You must tell the radiology staff before you have the test.

Morning admissions

Please do not eat or drink anything from midnight – you can drink water for up to two hours before the procedure.

Afternoon admissions

You may eat a light breakfast but please do not eat or drink anything after 6am. You can drink water for up to two hours before the procedure.

Take your medicines as normal, with a sip of water, unless your doctor or nurse tells you not to.

On the day of the procedure

The procedure will take place in the interventional radiology department at the Royal Free Hospital.

You will be asked to give written consent before the procedure. We want to involve you in decisions about your care and treatment – please do not hesitate to ask the doctor if you have any questions at all. It is your decision to have the procedure.

You will be shown to a private cubicle and asked to change into a hospital gown. A small plastic tube (cannula) will be placed into a vein in your arm. PVE is always carried out under general anaesthetic – this will be injected through the cannula, and you will remain asleep throughout the procedure.

You will also receive an injection of local anaesthetic in the skin on the abdomen. Once numb, a different, small plastic tube is inserted into the portal vein through a tiny incision in the skin. X-ray dye will be injected to obtain pictures of the portal vein and plan the procedure.

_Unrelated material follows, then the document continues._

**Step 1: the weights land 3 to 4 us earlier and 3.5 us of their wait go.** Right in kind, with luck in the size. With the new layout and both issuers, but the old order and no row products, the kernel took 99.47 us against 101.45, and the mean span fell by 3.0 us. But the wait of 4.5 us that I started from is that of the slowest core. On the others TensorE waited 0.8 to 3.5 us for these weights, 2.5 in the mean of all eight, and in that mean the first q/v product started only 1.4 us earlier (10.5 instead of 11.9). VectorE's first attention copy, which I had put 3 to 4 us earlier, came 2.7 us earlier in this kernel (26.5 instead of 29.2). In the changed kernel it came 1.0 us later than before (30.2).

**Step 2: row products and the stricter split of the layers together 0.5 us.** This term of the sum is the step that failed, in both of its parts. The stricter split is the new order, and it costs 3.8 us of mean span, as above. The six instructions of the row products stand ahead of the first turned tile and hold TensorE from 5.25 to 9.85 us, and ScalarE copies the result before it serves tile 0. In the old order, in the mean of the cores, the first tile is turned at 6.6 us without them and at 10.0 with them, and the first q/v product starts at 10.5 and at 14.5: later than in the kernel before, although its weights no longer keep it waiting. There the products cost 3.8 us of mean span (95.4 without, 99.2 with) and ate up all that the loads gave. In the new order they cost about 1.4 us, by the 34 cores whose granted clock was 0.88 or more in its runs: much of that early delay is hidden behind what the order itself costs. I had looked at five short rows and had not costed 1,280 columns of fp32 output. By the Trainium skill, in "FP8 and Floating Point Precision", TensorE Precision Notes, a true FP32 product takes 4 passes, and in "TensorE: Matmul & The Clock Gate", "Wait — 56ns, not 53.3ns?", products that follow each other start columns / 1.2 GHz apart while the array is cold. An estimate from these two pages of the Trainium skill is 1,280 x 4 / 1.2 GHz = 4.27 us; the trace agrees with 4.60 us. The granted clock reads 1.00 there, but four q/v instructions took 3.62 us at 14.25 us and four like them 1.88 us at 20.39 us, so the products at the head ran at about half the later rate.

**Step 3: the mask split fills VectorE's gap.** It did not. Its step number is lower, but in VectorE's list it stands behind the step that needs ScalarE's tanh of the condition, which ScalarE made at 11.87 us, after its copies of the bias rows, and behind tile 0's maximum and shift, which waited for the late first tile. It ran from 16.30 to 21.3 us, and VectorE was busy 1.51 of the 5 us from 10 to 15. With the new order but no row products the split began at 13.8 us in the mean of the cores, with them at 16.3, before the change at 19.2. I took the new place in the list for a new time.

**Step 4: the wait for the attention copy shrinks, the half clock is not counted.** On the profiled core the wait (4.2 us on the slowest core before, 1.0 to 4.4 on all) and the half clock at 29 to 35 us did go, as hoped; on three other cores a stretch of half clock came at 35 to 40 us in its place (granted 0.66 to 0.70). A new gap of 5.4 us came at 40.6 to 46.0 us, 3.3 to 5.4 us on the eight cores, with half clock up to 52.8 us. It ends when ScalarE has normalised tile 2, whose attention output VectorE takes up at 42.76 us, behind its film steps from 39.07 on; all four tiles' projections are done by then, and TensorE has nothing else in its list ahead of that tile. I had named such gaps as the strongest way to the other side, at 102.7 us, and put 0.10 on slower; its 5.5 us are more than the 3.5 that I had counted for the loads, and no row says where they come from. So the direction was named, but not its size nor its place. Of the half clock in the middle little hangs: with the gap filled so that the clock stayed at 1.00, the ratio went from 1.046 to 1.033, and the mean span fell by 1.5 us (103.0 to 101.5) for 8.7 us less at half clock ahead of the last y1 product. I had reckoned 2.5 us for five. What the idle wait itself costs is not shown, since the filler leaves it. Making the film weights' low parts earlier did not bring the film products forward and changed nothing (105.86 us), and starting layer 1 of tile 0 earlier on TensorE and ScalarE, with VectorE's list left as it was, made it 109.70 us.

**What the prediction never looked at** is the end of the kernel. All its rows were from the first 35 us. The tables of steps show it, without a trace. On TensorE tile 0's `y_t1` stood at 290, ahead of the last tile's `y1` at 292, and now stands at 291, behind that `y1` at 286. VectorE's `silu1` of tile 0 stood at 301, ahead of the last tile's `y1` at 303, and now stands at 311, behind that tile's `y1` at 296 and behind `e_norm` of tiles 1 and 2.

Medical glue is then injected into the branches of the vein that supply the tumour and surrounding liver area that the surgeon plans to remove. At the end of the procedure this tube is removed.

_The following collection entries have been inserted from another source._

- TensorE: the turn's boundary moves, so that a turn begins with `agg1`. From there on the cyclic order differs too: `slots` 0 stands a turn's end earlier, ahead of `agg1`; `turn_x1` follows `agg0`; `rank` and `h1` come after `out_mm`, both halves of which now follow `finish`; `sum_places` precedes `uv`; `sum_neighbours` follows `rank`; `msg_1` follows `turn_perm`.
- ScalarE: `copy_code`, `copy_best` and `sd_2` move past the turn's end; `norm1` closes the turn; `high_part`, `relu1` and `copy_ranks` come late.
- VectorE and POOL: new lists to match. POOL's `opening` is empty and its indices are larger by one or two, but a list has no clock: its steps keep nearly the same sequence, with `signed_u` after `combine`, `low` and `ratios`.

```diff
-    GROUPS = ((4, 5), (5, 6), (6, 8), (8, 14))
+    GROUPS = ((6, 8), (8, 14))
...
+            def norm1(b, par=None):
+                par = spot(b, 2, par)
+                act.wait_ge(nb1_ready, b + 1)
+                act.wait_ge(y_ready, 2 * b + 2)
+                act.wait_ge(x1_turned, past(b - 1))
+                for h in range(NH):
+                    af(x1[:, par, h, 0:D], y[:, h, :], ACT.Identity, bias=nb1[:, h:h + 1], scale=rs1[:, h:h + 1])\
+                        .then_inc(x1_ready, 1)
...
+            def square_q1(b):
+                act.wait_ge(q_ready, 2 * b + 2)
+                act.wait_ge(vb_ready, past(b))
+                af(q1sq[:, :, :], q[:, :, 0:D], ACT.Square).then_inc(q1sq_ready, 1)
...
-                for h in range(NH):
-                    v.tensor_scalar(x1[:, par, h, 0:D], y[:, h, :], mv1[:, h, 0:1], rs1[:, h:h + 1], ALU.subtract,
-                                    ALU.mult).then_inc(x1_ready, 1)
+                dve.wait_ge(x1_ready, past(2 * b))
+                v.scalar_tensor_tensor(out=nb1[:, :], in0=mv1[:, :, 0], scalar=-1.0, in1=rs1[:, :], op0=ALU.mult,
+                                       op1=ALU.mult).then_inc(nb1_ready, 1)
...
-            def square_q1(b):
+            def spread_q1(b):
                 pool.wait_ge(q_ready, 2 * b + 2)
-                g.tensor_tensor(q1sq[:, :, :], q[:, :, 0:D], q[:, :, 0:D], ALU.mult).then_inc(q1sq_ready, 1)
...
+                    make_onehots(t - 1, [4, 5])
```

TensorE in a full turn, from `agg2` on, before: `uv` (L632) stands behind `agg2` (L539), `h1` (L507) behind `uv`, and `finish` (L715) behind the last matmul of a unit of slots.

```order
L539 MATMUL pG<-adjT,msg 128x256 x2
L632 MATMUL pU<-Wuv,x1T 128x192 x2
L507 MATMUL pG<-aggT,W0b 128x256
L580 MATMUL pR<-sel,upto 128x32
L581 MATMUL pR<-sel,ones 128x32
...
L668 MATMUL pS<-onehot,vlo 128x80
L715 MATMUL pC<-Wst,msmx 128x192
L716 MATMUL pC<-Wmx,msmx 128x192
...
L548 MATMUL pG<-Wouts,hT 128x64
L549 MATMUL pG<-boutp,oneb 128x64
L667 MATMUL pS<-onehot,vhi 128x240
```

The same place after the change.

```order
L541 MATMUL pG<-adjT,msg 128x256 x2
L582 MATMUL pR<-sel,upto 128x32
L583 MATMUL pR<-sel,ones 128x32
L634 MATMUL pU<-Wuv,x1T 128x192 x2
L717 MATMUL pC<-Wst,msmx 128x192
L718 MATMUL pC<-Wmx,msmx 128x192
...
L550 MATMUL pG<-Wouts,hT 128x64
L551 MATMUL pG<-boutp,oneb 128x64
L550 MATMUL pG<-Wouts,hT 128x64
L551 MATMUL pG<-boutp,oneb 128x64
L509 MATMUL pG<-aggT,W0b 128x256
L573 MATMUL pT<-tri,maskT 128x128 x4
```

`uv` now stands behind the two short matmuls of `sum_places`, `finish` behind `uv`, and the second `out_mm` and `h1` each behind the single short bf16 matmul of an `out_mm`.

You should expect the procedure to take about two hours, but timing varies as every patient is different.

After your portal vein embolisation

You will be taken back to a ward where you will stay in bed as instructed by the nursing staff. They will monitor you at regular intervals.

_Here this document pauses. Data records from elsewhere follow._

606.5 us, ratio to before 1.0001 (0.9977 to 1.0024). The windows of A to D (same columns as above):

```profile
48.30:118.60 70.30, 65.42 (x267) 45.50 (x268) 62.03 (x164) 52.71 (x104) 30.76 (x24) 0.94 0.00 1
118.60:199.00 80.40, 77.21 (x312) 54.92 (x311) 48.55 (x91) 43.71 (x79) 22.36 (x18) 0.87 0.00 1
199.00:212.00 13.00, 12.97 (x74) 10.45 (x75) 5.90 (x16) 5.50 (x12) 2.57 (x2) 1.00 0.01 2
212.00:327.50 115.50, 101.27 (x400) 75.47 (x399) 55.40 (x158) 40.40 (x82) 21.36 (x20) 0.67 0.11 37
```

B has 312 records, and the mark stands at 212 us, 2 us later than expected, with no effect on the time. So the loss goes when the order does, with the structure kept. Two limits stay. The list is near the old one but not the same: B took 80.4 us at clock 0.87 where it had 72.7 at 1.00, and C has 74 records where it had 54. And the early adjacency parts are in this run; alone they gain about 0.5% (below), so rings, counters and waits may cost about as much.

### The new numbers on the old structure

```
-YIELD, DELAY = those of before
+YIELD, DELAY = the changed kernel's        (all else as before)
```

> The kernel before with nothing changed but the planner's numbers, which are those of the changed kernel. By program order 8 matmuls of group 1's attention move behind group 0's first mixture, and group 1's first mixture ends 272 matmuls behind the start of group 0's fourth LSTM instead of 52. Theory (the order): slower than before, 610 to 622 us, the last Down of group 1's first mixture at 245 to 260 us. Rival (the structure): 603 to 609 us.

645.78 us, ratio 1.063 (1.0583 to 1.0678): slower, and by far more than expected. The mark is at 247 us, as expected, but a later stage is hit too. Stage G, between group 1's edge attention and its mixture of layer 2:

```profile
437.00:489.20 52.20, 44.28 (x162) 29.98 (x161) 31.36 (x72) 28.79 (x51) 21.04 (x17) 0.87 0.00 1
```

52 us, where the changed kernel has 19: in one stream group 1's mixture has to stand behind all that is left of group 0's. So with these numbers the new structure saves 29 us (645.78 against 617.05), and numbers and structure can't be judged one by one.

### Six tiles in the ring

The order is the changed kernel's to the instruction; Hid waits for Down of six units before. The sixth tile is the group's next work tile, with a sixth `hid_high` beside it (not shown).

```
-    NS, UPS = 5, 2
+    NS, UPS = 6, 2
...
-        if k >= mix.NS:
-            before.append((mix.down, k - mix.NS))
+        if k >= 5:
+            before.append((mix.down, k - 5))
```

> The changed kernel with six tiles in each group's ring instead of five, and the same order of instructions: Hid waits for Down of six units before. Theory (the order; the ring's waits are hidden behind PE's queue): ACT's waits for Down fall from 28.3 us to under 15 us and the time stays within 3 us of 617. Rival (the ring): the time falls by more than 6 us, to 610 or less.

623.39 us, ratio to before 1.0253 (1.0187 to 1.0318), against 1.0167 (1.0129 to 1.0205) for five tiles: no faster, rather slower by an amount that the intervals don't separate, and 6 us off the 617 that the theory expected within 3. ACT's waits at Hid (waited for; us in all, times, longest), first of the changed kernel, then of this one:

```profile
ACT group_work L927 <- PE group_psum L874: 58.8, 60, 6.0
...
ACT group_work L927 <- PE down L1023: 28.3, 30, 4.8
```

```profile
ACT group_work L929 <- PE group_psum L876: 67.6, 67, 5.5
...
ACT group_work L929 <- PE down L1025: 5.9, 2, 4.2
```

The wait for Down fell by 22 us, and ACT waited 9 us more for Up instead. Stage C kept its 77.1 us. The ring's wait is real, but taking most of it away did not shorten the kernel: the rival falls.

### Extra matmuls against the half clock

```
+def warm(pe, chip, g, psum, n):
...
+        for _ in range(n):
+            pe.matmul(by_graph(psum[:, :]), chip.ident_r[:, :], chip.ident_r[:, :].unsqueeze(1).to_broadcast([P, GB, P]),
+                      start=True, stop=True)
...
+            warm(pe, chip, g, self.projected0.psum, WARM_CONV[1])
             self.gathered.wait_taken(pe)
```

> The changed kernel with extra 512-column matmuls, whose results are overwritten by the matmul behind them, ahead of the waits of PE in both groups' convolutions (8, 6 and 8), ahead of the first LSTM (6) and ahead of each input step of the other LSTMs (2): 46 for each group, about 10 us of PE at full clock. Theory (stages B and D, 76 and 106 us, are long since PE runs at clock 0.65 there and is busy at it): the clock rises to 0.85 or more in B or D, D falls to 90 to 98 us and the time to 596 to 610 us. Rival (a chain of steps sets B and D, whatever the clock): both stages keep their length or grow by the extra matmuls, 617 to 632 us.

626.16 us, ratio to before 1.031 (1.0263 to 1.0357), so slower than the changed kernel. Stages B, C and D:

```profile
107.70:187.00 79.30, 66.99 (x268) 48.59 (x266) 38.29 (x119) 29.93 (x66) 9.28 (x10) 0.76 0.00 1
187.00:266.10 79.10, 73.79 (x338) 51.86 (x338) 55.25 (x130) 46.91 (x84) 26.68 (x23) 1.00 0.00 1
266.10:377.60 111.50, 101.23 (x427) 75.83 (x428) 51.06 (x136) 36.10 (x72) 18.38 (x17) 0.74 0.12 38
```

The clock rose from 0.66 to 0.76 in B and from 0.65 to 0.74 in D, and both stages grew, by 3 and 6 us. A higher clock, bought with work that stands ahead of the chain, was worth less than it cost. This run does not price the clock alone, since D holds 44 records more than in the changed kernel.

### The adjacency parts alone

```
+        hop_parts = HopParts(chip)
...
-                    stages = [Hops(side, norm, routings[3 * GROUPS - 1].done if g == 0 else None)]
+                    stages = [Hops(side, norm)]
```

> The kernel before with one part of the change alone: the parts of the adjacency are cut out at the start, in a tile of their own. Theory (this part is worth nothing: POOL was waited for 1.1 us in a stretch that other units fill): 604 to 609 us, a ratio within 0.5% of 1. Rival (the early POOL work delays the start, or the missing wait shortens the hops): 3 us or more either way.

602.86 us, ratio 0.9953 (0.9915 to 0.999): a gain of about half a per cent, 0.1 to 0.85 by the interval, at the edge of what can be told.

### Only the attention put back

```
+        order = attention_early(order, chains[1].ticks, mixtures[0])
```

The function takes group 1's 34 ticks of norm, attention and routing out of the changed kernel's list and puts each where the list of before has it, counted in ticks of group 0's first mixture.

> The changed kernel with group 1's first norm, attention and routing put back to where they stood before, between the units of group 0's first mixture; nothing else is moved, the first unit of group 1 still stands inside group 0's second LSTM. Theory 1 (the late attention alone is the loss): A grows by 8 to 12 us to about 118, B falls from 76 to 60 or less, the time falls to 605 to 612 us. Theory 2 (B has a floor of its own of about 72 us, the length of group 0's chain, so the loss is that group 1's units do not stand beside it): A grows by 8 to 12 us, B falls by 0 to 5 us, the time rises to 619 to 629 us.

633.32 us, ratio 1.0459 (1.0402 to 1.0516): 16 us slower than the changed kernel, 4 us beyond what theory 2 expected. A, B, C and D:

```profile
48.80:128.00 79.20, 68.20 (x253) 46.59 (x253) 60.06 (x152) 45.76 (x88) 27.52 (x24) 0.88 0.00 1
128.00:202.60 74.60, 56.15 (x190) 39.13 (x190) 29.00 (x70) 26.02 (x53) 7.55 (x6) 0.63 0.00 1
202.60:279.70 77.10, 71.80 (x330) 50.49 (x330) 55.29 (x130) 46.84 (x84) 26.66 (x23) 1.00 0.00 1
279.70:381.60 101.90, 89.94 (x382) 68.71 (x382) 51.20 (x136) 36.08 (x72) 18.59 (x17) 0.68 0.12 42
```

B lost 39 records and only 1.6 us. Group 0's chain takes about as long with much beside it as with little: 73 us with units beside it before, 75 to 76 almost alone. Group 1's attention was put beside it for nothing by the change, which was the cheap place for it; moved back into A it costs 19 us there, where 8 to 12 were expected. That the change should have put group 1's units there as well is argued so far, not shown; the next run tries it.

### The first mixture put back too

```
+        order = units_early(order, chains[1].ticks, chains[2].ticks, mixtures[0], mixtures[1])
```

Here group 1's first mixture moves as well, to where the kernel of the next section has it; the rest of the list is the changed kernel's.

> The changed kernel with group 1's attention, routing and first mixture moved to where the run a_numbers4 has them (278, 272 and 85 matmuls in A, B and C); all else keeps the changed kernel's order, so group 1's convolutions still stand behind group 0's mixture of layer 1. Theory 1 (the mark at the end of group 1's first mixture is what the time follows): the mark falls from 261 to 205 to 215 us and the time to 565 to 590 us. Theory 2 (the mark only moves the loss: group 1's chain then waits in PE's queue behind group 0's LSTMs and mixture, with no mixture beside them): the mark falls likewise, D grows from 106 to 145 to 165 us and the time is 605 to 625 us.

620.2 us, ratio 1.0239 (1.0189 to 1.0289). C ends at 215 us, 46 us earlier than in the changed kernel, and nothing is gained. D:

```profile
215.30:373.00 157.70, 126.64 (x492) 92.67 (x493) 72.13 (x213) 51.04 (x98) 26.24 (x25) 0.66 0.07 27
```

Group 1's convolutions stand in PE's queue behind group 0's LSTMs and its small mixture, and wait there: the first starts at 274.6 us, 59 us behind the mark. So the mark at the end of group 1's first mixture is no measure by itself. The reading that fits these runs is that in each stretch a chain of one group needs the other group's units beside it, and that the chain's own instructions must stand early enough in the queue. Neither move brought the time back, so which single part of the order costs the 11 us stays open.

Once you have been observed for a satisfactory length of time you will be discharged home. This is usually the next day. Someone will need to take you home by car or taxi, especially if you have received sedatives, as the effect of these can last for 24 hours. Public transport is not recommended as it is not safe should you feel unwell.

What you should do when you get home

When you get home, you should:

  • Rest for a minimum of 24 hours and if possible do not go to work on the day after the procedure.
  • It is recommended that someone stays with you overnight.
  • You can eat and drink as normal.
  • Take your usual pain relief, as prescribed, if necessary.
  • Continue with your normal medication as prescribed. If you take anticoagulants, restarting these will be discussed with you before you are discharged.

When will you receive your results?

You will be given an appointment for a follow up scan in about four weeks. Following this scan you will have an appointment with the surgeons to discuss whether surgery is possible.

What to do if you have a problem at home

There may be some bruising at the puncture site (the site at which the catheter is inserted) – this is usually not serious. You will feel tired and might have a low fever for three to five days. If you have any concerns, contact the radiology department on 020 7433 8772.

If you have a fever or increasing pain, go to your nearest emergency department.

Parking

Please be aware that a very limited number of parking spaces are available at the hospital.